What needs to be done » In the records below, find the line with "at_least(pe, y_ready, 4" and the line with "wo_hi[:, :], wo_lo[:, :]"; return exactly those lines and every line between them.

►

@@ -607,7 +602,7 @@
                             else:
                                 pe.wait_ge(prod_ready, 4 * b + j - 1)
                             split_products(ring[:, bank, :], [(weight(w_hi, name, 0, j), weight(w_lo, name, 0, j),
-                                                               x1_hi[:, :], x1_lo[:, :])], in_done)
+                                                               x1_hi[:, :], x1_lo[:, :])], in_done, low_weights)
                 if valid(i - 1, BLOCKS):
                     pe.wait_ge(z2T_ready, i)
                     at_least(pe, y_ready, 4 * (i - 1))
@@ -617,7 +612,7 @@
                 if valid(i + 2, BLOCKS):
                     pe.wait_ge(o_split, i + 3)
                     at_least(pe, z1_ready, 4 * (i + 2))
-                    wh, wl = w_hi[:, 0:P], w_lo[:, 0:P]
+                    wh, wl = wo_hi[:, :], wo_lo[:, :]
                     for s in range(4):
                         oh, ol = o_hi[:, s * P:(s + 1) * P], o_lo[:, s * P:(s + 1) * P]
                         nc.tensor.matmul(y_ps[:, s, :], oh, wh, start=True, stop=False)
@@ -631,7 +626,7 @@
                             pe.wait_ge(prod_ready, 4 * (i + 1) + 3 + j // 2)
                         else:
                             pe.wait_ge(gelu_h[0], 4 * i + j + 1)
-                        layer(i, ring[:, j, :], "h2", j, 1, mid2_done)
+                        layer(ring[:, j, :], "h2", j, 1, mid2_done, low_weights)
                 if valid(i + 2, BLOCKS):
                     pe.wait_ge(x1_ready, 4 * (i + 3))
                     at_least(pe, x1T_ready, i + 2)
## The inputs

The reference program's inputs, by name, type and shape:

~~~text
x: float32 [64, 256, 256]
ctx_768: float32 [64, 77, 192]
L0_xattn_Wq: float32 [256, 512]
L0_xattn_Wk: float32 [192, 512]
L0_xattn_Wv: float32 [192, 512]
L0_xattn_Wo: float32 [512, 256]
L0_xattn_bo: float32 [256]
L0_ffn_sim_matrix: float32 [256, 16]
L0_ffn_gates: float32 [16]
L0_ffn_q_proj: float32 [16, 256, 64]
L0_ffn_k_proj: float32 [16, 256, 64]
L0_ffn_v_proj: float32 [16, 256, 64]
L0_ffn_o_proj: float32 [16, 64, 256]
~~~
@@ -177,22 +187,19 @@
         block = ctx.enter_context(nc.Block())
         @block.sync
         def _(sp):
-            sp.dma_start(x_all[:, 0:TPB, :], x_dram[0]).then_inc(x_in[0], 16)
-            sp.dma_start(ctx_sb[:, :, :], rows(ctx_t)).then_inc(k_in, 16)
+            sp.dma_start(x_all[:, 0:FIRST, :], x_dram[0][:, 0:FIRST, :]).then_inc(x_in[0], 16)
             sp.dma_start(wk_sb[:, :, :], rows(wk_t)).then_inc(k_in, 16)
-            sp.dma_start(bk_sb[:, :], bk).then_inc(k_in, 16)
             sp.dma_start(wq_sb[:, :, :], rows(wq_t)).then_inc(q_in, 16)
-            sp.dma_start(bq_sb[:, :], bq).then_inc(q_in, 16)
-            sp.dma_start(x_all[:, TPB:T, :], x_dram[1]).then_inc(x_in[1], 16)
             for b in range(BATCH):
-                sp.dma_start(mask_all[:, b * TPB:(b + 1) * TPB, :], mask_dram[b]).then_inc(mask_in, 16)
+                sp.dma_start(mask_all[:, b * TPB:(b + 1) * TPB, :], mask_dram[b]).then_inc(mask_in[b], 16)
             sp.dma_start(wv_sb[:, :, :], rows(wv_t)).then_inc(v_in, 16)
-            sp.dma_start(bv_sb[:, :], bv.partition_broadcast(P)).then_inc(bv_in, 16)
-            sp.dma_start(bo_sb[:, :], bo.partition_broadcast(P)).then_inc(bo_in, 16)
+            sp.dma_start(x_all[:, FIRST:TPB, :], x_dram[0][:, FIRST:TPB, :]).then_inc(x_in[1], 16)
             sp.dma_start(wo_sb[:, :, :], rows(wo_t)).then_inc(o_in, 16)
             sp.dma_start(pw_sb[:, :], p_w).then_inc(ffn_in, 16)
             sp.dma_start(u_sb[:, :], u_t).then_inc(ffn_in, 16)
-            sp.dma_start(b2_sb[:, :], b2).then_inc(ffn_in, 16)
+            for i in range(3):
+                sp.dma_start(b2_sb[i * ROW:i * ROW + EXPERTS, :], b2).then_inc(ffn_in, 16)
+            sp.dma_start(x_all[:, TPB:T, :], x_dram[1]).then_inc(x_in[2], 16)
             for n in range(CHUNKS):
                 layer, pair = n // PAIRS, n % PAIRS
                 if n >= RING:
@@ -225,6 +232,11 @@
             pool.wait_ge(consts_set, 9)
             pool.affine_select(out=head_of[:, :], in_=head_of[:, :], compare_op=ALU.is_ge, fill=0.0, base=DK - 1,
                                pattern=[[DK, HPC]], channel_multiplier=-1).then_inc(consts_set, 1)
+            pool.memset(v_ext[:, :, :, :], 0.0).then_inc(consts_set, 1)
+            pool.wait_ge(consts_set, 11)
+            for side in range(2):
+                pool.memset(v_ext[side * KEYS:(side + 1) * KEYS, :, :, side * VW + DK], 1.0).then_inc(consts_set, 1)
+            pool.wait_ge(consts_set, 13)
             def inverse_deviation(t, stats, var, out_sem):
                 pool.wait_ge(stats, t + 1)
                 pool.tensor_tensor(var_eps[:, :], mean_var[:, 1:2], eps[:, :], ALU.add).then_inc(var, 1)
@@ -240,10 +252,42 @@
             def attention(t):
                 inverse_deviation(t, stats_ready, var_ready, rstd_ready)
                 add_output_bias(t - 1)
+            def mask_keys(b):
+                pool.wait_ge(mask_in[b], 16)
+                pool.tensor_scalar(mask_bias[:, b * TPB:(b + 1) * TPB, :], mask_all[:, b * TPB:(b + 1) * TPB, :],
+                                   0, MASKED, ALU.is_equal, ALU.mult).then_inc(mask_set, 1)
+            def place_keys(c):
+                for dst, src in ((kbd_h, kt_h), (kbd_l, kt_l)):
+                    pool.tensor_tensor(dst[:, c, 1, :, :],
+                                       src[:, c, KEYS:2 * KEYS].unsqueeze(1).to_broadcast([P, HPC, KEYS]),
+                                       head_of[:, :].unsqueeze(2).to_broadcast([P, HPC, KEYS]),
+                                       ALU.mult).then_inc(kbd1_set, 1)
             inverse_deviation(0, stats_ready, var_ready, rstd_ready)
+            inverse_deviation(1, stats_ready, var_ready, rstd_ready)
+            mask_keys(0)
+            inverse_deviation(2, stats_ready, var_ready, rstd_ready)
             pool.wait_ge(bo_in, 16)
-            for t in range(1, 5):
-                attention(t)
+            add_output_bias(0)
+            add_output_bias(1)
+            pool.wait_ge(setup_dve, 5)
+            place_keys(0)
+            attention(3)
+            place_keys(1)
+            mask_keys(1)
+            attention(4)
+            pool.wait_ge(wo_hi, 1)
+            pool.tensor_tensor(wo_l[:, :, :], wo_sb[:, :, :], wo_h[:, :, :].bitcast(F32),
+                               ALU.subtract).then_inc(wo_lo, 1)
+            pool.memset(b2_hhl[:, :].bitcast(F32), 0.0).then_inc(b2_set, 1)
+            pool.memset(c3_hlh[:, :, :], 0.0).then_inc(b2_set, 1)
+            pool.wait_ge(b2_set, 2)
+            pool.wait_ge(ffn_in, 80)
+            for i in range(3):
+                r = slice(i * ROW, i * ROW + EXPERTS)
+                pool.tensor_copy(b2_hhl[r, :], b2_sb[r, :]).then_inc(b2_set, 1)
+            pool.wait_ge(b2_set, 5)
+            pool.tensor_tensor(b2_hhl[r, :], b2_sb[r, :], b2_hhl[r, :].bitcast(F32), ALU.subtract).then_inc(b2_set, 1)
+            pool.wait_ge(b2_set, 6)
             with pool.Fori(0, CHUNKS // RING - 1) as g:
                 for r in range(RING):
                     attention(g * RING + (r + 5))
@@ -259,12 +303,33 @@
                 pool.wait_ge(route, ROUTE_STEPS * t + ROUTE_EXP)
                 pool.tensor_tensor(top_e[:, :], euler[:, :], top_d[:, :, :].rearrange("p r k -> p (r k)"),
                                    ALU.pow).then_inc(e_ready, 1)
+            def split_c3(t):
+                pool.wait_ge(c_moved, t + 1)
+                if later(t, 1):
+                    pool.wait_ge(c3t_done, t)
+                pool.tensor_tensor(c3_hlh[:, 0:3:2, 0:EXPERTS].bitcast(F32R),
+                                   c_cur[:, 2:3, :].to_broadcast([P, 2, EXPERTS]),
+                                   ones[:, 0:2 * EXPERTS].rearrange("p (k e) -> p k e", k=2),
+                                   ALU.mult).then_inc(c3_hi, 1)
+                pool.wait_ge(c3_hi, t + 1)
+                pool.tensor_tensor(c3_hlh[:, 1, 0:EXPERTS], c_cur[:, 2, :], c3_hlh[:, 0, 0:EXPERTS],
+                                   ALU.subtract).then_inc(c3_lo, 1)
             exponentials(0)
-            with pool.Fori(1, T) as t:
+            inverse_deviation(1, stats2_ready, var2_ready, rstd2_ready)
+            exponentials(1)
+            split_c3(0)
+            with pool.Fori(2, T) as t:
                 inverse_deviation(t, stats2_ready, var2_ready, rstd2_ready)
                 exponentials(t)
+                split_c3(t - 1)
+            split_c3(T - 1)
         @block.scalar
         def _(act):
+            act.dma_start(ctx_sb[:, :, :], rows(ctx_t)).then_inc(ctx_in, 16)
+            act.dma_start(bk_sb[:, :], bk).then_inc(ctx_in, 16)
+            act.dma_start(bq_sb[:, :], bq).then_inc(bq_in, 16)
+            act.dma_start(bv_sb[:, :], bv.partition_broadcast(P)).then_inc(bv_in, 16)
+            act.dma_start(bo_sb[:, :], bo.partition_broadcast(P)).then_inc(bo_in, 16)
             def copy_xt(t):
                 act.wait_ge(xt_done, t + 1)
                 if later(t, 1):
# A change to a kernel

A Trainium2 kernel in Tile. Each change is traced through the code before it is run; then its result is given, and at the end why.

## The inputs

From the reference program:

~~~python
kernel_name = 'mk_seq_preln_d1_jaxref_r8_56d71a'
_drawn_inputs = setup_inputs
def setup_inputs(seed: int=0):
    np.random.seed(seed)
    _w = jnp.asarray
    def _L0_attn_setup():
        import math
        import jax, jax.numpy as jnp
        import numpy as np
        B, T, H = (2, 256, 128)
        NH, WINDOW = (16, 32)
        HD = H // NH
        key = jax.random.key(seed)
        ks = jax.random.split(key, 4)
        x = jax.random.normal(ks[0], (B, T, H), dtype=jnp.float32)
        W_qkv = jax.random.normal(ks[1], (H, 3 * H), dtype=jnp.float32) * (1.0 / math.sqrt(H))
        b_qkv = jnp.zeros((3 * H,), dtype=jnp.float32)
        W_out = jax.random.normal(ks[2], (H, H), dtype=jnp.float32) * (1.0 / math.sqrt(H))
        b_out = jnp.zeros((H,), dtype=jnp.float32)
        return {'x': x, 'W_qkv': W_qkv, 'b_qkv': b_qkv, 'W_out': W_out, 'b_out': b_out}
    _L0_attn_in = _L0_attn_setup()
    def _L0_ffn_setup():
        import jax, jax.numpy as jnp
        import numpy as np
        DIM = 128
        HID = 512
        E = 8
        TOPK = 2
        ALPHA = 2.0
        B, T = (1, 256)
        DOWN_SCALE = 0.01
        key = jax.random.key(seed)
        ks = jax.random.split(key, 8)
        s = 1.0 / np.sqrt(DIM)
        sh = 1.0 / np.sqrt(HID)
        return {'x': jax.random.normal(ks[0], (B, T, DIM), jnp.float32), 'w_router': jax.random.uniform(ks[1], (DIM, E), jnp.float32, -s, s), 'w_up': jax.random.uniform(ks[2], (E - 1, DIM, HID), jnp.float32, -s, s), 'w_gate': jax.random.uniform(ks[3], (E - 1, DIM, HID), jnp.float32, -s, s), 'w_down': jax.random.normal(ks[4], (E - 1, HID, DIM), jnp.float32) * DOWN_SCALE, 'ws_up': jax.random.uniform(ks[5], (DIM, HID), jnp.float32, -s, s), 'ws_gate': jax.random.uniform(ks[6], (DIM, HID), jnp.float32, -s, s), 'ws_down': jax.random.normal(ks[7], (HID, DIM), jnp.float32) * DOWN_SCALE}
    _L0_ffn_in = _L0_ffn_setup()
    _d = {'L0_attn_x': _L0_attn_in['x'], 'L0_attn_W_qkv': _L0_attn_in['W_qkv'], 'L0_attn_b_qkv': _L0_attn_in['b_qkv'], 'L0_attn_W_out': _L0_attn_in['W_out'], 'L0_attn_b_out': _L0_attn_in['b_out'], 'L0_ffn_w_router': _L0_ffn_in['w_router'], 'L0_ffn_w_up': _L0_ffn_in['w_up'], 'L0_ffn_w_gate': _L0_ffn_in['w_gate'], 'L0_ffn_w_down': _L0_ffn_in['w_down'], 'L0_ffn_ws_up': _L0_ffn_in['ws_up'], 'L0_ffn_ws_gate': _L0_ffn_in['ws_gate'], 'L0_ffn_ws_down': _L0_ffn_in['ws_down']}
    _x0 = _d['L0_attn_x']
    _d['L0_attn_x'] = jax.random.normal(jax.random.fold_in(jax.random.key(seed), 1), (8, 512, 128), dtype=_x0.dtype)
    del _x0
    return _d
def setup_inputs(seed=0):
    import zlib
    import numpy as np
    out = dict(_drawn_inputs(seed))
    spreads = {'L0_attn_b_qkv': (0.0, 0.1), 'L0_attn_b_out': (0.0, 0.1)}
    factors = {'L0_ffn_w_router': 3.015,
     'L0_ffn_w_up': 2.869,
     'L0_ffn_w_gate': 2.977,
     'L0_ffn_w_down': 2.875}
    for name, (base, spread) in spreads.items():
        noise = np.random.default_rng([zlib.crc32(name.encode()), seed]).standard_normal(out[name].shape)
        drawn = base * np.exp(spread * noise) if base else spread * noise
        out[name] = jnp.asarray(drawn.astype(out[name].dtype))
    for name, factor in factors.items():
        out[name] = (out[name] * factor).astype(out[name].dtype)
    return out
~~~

◄

Solution to this task »
                     at_least(pe, y_ready, 4 * (i - 1))
@@ -617,7 +612,7 @@
                 if valid(i + 2, BLOCKS):
                     pe.wait_ge(o_split, i + 3)
                     at_least(pe, z1_ready, 4 * (i + 2))
-                    wh, wl = w_hi[:, 0:P], w_lo[:, 0:P]
+                    wh, wl = wo_hi[:, :], wo_lo[:, :]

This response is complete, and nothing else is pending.